» What you need to do
Count the lines below containing "give"; state the number only.

» Data shown
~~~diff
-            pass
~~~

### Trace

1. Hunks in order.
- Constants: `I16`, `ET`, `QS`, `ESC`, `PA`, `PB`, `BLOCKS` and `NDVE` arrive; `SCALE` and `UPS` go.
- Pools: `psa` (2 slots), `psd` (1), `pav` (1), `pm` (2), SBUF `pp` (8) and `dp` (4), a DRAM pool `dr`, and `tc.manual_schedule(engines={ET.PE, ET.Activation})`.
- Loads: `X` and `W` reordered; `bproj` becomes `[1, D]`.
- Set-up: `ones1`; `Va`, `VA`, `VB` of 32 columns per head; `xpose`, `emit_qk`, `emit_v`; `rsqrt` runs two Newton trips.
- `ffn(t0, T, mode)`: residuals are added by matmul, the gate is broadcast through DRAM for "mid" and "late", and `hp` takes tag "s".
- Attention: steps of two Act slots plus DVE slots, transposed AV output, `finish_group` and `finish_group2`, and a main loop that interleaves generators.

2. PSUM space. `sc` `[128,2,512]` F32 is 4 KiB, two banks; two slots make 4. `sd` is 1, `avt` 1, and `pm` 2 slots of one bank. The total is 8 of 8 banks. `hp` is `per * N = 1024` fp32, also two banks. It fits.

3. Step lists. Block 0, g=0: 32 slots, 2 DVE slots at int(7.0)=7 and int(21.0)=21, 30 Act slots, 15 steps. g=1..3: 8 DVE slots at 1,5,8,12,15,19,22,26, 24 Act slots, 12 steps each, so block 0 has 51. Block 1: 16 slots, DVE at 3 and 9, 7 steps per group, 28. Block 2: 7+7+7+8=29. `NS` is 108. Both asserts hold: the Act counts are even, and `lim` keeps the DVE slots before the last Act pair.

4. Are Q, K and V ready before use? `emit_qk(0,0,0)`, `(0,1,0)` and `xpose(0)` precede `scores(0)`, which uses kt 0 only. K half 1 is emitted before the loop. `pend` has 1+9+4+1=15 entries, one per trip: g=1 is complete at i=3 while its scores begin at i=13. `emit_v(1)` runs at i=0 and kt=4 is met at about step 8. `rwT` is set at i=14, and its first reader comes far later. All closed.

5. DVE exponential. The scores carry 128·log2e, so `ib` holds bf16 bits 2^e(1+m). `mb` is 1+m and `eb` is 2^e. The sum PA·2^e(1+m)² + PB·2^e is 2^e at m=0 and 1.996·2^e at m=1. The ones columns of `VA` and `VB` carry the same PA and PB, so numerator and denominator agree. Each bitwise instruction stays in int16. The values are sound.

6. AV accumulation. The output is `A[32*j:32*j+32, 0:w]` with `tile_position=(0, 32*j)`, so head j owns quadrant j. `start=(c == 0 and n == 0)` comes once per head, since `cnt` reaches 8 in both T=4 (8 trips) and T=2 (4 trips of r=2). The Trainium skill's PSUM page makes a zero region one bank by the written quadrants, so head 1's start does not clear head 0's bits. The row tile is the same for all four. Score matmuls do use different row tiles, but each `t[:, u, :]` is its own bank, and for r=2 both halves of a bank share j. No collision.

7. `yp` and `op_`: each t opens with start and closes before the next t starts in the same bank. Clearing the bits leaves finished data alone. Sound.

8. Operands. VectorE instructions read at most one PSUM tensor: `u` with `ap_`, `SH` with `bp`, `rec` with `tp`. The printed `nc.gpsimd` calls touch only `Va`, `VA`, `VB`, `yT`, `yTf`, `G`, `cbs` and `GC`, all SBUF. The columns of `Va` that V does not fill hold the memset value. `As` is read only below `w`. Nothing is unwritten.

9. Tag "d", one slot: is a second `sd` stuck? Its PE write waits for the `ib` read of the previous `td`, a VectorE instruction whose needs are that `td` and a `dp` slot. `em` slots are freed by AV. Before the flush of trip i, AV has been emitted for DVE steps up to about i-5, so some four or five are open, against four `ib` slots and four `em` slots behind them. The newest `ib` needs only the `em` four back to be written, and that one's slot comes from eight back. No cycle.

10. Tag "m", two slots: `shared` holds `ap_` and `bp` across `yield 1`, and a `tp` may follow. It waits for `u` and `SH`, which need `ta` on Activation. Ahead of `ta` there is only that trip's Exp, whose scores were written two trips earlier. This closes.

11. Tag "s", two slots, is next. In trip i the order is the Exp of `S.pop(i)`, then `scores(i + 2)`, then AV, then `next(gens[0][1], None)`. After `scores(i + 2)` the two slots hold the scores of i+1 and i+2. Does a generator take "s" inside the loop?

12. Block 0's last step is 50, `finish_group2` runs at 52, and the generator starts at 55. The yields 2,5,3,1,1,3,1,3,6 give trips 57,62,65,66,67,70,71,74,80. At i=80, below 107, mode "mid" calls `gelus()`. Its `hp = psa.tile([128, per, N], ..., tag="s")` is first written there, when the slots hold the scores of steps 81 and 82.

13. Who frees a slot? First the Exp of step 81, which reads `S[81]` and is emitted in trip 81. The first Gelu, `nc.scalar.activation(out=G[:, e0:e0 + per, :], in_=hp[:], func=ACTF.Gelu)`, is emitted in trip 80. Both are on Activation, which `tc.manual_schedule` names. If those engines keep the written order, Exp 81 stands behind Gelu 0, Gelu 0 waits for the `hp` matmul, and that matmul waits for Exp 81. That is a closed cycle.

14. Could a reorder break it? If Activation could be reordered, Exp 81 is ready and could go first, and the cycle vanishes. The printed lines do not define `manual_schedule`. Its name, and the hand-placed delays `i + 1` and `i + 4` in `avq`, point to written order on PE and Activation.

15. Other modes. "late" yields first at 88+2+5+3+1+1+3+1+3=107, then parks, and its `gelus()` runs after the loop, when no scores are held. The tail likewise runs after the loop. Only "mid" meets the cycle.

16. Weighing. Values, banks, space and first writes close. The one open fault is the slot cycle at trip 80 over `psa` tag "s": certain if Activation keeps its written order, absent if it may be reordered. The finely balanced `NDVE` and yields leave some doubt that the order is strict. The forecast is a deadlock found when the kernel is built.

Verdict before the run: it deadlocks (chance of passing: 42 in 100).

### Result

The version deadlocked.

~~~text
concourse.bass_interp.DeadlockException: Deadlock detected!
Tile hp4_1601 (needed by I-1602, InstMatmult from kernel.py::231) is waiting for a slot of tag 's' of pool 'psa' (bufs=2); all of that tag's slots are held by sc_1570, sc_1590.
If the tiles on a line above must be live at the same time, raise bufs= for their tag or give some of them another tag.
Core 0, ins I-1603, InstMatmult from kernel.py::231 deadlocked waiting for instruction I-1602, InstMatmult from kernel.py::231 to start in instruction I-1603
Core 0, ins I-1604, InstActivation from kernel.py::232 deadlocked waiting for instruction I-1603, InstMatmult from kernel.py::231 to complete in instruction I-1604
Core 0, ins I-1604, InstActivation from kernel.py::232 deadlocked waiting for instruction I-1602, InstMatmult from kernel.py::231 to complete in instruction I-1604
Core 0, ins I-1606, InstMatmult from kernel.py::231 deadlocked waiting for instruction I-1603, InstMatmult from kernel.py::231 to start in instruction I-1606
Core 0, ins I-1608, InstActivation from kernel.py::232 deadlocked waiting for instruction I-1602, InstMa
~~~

» Answer space
2